The Show Must Go On
En una de mis últimas e imprevisibles escapadas pseudo-vacacionales – de esas que tanto tiendo a necesitar, pero que rara vez merezco -, tras dejar descaradamente al bueno de Nacho con todo el papeleo y la organización de la web de la noche a la mañana, viajé a Varsovia en compañía de cuatro colegas, a cada cual más esperpéntico. Entre tediosas escalas de bus y avión, imponentes rascacielos propios de la más abrumadora de las metrópolis y una cantidad indecente de chupitos de Soplica, monotemáticos, acabamos discutiendo hablando en más de una ocasión sobre videojuegos. Indies de 3 euros, videojuegos mainstream, Animal Crossing, videojuegos del futuro. Realidad aumentada, realidad virtual. Half-Life, Half-Life: Alyx. Que Alyx no solo sería la mayor incursión – al menos, en términos económicos – que una compañía de gran calibre haya realizado y vaya a realizar en el todavía muy inexplorado campo de la VR, sino que, como producto y como capítulo de una de las sagas más trascendentales de todos los tiempos, supondría un viaje profundo e increíble, y el primer paso hacia la estandarización de la realidad virtual.
Son palabras mayores, desde luego. Y por ello es normal que uno, ya consciente del pudoroso dolor de la decepción, sienta cierto temor. Un pegajoso temor empático por el qué dirán, que, lejos de poner el punto de mira en el ‘yo’, no siente la menor vergüenza ni reparo en dirigirse al ‘ellos’. A los capitalistas, a los presuntos explotadores laborales y a los mecanizadores del trabajo artístico. A un conglomerado de gerentes y productores, pero también de jóvenes promesas del arte y de la programación; arrieros y yugos; por el que, en otras condiciones, difícilmente podría haber sentido poco más que pena o asco, pero ante el cual, en mi estado actual, no puedo hacer otra cosa que no sea sentir compasión. Y me odio un poco por ello, porque soy el primero que desconfía del éxito de Alyx y porque no creo que, al menos en términos de promoción, se haya realizado un buen trabajo con la que debería de ser la entrega más importante – al menos, a nivel mediático – de la última década.
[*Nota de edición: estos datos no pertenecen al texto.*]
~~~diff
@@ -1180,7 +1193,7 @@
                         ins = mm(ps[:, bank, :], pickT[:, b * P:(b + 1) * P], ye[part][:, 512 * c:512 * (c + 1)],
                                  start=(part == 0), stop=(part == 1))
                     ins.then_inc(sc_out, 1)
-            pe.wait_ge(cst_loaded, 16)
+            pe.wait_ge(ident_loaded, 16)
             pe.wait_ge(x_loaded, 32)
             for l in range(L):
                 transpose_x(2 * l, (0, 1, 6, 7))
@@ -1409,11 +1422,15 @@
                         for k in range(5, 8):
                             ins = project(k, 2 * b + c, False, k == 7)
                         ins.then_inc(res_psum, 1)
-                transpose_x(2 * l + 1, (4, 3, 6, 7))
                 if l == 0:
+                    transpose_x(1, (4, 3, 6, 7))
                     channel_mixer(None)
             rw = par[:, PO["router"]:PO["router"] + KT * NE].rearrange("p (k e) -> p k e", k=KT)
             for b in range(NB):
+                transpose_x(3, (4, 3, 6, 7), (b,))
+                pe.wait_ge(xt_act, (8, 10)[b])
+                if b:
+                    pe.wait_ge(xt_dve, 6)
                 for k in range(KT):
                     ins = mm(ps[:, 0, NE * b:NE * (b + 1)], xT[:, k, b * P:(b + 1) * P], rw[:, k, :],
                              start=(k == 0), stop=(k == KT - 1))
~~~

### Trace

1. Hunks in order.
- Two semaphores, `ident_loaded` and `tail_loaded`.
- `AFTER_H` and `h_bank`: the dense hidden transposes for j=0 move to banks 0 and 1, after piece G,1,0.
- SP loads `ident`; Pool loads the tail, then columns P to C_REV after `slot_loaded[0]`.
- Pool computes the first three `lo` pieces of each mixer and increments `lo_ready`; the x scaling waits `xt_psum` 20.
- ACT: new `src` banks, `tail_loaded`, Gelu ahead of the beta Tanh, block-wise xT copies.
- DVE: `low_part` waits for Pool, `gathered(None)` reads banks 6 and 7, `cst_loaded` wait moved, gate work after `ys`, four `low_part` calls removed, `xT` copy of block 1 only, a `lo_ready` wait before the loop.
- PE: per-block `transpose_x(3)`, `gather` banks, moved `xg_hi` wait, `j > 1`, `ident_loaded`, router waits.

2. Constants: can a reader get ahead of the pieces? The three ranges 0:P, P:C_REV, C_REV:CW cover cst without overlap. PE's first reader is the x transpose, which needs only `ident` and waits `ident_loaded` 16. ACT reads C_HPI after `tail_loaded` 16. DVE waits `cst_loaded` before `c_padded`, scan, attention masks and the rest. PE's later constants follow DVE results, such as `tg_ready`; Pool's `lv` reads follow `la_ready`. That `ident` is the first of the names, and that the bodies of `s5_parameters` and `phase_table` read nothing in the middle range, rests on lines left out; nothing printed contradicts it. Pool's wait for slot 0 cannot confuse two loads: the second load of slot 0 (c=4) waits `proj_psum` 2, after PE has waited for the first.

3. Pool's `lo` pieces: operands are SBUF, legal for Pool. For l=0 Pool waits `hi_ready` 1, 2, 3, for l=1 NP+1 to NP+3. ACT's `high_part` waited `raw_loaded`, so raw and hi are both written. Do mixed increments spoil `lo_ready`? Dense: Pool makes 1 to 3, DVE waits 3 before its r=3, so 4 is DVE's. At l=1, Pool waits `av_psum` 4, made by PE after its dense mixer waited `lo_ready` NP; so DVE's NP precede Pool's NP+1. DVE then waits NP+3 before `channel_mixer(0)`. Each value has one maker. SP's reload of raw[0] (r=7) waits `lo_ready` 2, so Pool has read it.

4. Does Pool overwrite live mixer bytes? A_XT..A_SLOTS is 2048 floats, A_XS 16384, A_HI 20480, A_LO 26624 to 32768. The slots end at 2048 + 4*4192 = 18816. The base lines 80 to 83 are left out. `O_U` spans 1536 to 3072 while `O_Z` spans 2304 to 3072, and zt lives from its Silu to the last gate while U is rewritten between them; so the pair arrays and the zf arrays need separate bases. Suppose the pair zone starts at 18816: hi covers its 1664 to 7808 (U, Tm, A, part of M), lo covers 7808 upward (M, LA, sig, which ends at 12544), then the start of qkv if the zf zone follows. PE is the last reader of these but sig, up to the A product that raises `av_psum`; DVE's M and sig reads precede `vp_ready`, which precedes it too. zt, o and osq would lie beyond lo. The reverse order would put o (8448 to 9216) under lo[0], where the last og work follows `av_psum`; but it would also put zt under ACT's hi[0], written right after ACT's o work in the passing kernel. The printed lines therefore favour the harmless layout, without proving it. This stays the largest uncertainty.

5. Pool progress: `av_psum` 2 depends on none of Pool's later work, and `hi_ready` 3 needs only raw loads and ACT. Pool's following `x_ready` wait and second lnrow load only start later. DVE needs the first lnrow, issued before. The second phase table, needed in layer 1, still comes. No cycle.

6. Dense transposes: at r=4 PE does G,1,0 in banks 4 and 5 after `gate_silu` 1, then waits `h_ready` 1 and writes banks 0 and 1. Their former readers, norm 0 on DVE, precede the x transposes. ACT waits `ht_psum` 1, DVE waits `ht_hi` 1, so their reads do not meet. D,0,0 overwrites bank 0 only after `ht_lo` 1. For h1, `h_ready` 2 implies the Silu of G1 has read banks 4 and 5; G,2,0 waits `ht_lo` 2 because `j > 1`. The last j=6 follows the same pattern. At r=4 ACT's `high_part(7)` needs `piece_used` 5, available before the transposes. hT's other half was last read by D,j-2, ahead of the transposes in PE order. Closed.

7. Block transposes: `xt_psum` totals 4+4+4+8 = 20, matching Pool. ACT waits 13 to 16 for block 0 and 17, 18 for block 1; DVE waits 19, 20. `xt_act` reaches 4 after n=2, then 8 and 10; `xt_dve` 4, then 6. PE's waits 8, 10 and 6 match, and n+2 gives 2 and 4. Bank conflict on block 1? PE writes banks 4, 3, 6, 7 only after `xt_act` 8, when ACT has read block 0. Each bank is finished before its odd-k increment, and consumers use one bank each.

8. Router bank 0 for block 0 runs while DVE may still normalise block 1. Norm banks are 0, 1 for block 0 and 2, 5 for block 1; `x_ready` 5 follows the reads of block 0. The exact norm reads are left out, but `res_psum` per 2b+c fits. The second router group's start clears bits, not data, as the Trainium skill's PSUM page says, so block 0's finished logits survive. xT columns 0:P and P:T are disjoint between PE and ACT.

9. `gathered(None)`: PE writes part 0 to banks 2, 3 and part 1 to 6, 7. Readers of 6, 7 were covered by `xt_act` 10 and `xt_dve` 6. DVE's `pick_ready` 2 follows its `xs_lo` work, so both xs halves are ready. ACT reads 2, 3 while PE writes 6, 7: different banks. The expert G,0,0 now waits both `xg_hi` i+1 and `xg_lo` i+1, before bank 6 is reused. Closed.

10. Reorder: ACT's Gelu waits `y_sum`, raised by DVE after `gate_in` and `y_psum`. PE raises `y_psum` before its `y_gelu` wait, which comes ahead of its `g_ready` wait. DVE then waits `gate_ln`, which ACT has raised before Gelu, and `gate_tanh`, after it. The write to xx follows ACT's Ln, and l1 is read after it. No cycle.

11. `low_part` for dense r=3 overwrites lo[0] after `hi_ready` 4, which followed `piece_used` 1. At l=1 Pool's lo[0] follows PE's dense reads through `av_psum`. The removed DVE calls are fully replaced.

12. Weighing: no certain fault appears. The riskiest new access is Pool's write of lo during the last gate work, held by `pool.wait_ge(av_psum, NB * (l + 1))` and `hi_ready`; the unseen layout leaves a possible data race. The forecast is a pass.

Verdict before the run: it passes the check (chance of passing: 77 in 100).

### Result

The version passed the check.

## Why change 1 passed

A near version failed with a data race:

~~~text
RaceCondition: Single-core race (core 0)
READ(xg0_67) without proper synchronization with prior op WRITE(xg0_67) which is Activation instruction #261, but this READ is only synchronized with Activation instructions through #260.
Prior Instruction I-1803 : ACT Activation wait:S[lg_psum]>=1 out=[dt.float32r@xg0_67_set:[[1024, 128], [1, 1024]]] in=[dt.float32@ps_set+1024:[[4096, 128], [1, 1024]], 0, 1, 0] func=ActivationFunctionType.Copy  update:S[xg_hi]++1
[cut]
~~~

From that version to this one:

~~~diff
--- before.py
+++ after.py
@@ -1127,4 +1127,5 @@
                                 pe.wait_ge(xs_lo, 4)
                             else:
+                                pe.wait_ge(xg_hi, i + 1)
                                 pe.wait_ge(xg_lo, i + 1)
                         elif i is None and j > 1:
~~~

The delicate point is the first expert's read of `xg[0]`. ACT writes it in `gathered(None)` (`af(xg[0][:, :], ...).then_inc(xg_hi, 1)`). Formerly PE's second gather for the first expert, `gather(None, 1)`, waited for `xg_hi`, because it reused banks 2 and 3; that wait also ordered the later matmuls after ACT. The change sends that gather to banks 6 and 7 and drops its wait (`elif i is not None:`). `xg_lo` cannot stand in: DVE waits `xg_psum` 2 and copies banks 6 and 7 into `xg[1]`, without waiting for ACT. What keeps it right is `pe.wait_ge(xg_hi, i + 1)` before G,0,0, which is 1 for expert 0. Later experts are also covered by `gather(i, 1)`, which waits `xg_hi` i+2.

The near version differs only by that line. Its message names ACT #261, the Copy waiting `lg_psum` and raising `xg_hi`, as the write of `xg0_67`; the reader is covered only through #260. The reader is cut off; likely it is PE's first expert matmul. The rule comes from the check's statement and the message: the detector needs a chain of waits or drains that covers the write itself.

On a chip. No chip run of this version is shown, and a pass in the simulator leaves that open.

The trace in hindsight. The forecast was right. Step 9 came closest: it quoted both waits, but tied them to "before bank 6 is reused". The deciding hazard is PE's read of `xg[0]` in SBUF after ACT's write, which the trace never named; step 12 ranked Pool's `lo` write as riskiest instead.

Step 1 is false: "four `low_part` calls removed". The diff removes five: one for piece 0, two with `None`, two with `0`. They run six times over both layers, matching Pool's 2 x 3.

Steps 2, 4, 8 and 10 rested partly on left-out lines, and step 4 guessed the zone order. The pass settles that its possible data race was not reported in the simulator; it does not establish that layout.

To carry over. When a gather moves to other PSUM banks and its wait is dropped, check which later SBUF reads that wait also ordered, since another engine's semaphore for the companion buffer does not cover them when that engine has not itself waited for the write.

Pero nada es comparado con la repulsión que me causa la idea de que, por su propia naturaleza o por anticiparse a tiempos futuros, Alyx simplemente no funcione. Con el hecho de que, pese a la carne en el asador y a las intenciones por reavivar una llama que muchos creíamos extinta, no levante las ascuas de una comunidad enfurecida, sino que únicamente deje a su paso un silencio entristecedor, como el que le ha acompañado prácticamente hasta el día de hoy. Calma.
Quizás mis amigos tuviesen razón. Quizás Alyx sea, finalmente, todo lo que uno puede esperar de Valve, incluso ante los azarosos vientos que últimamente soplan en contra de las velas del titán americano. Quizás triunfe, y quizás sea el vendeconsolas que una tecnología así necesita. Pero, independientemente del resultado, de todas aquellas expectativas que pueden haberse erosionado ante el estreno de una precuela de estas características y de todos esos perjuicios colaterales que a día de hoy, sin ir más lejos, nos impiden disfrutar de las obras de CampoSanto, debemos, como comunidad dedicada, estar a la altura. Estar a la altura del relativo fracaso, no tan técnico como comercial, que puede suponer el riesgo inherente a un lanzamiento exclusivo de realidad virtual, pese a las excelsas cotas de calidad que pueda llegar a alcanzar, reivindicándolo en futuras divagaciones, tesis y conversaciones con conocidos. A la altura de una franquicia que, de mimarse como se debe, a buen seguro nos brindará nuevas alegrías en un futuro, pudiendo errar en sus desarrollos como otras tantas lo han hecho antes, sin que ello influya en las próximas propuestas. Y a la altura de una selecta y muy bien educada comunidad que, tras años de espera, maduraciones e importantes desembolsos, al fin podrán ver su sueño, esa anhelada continuación al Episodio 2, hecho realidad. Y esta vez, con sus propios ojos.